TASK OBJECTIVE | Scan the records below for the word "None". Copy each line where it appears.

**** INFORMATION GIVEN

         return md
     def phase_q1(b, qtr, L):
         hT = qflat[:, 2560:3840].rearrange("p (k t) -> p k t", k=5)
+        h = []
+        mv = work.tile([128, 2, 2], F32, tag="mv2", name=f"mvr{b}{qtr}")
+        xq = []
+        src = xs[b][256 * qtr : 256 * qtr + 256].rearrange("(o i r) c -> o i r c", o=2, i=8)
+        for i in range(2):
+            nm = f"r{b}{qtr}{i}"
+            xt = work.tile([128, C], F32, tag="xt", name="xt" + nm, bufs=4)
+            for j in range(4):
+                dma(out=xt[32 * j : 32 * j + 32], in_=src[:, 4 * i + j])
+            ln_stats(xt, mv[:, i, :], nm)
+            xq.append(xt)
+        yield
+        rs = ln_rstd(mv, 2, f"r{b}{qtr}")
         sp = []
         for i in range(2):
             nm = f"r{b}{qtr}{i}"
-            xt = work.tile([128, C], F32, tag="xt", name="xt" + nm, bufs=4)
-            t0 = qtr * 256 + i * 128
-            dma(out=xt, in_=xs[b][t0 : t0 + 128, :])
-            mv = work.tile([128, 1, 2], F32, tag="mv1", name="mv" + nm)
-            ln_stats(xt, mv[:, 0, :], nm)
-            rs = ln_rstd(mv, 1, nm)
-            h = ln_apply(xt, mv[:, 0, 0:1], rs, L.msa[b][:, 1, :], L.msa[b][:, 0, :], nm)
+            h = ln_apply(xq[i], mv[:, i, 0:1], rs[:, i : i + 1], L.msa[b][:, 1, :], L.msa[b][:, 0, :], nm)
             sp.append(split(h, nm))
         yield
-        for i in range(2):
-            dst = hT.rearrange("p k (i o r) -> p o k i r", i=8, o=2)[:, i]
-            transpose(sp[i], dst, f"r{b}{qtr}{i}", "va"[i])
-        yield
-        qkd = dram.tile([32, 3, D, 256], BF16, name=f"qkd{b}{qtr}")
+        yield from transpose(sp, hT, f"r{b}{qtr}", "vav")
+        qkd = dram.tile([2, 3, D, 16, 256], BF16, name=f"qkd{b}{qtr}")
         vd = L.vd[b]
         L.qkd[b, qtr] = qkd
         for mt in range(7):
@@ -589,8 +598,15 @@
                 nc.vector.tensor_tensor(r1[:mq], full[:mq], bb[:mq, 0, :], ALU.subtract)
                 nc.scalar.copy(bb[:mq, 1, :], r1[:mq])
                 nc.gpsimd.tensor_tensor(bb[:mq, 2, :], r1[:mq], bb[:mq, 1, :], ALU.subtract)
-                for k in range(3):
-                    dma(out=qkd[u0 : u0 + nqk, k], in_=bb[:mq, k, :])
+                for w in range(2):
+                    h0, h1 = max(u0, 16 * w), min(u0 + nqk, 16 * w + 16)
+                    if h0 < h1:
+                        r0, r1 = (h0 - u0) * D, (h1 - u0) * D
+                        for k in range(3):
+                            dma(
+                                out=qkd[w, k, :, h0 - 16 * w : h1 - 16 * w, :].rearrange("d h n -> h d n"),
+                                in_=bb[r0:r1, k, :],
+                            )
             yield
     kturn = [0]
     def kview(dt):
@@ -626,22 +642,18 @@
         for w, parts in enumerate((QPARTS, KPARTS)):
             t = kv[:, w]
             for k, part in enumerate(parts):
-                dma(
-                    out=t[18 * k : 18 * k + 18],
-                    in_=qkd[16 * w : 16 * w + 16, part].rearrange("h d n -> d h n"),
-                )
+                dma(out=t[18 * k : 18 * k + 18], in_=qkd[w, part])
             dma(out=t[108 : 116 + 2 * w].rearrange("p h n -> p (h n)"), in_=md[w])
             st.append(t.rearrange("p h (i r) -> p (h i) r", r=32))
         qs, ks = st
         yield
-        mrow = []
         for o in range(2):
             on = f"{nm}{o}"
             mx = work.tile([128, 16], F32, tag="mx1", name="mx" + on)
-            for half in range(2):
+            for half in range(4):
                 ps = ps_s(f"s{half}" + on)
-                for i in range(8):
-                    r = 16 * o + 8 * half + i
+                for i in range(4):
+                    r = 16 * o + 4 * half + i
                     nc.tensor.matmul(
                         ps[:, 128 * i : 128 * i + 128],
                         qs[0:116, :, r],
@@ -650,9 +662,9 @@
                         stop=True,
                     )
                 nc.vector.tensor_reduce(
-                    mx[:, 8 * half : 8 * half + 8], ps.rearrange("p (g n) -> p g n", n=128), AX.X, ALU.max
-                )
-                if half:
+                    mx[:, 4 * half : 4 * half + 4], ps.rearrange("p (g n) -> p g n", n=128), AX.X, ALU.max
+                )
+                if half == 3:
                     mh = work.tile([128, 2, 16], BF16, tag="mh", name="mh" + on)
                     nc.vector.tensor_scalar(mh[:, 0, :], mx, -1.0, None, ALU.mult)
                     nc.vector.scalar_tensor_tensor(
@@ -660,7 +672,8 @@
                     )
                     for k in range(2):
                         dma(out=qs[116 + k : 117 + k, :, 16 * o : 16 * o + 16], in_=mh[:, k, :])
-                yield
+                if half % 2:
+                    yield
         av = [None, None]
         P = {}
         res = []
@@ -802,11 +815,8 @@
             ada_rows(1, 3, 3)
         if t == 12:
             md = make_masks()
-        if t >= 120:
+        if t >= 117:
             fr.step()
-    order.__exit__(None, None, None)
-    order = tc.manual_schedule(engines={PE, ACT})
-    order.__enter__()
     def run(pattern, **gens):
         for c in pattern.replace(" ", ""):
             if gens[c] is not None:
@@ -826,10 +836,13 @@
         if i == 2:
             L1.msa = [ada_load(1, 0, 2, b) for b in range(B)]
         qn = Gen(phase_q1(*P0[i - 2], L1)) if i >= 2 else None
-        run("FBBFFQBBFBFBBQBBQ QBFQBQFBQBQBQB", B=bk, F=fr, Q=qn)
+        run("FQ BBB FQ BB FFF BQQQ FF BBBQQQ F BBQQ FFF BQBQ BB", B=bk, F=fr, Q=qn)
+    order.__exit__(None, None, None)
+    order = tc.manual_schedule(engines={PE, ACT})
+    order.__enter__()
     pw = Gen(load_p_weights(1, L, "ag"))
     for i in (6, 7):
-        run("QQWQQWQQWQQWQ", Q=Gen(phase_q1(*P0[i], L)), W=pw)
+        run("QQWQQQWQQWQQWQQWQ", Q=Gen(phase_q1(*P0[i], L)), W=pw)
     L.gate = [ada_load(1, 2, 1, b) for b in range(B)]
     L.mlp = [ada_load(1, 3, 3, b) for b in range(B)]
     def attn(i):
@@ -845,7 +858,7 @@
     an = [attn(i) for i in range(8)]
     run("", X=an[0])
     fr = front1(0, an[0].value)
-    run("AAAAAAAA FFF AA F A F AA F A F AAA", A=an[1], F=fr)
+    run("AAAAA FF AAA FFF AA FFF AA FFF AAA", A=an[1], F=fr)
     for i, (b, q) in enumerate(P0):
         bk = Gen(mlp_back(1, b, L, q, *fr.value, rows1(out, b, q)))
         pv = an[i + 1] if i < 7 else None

********
**** INFORMATION GIVEN

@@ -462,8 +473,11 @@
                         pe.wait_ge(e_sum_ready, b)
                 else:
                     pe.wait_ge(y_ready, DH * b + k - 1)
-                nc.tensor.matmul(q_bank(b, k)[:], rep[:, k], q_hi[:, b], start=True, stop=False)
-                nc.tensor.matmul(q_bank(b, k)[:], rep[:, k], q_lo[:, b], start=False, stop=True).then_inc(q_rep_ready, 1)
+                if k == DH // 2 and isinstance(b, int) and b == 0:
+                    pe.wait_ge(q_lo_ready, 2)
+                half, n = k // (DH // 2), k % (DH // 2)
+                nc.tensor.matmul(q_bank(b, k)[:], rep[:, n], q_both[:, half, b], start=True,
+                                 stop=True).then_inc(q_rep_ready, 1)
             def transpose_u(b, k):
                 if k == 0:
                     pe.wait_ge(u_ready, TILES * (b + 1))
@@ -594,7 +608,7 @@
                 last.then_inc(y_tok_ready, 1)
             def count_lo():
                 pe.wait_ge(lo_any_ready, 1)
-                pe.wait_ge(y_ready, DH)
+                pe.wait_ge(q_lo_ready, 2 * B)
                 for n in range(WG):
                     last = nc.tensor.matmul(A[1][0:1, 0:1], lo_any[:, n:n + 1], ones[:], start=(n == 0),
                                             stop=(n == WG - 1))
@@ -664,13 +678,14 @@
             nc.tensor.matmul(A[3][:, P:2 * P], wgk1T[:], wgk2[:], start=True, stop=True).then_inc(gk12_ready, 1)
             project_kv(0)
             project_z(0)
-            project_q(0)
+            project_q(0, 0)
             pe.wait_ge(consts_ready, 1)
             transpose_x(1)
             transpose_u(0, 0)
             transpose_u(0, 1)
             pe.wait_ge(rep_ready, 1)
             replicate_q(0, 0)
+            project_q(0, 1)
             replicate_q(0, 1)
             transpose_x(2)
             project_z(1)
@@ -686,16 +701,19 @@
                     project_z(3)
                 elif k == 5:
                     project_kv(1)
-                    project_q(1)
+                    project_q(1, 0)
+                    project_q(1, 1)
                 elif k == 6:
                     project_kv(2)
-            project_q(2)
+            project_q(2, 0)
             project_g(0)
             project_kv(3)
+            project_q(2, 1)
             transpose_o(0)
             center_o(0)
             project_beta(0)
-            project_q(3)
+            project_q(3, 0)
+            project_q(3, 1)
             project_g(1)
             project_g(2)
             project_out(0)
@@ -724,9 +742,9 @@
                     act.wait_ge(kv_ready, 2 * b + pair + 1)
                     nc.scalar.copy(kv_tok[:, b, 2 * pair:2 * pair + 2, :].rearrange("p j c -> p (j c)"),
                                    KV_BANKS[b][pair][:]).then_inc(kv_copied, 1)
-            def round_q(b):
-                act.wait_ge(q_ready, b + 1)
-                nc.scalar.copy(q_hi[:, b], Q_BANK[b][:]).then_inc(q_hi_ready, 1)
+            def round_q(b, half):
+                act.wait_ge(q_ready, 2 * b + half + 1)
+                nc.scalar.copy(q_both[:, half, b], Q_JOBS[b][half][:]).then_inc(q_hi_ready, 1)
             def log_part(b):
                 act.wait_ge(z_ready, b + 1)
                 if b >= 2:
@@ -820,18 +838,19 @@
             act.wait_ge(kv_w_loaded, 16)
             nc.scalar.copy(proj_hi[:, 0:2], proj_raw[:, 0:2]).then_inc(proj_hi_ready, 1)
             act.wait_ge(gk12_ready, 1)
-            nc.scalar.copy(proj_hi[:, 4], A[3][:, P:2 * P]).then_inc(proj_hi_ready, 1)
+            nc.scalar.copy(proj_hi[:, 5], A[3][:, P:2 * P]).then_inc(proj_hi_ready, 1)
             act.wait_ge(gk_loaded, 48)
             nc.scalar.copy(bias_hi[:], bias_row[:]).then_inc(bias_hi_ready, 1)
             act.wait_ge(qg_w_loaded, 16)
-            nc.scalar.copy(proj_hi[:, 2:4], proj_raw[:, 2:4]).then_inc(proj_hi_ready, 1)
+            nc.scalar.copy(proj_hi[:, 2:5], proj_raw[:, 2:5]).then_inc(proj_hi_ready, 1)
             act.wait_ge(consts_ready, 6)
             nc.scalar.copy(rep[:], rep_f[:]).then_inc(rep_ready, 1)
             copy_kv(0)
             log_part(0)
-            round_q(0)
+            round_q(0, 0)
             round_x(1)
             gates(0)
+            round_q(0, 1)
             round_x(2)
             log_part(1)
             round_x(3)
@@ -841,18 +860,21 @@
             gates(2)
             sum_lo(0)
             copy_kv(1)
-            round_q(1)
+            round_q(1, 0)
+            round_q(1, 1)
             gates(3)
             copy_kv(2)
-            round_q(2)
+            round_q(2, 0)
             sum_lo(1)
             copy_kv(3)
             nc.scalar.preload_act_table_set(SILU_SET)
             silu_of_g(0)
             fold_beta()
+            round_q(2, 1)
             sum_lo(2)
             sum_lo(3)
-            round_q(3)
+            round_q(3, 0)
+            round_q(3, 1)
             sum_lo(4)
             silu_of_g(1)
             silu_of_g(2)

********

RESULT |
                     nc.vector.tensor_scalar(mh[:, 0, :], mx, -1.0, None, ALU.mult)
         av = [None, None]
-    order.__exit__(None, None, None)
             if gens[c] is not None:
         qn = Gen(phase_q1(*P0[i - 2], L1)) if i >= 2 else None
+    order.__exit__(None, None, None)
         pv = an[i + 1] if i < 7 else None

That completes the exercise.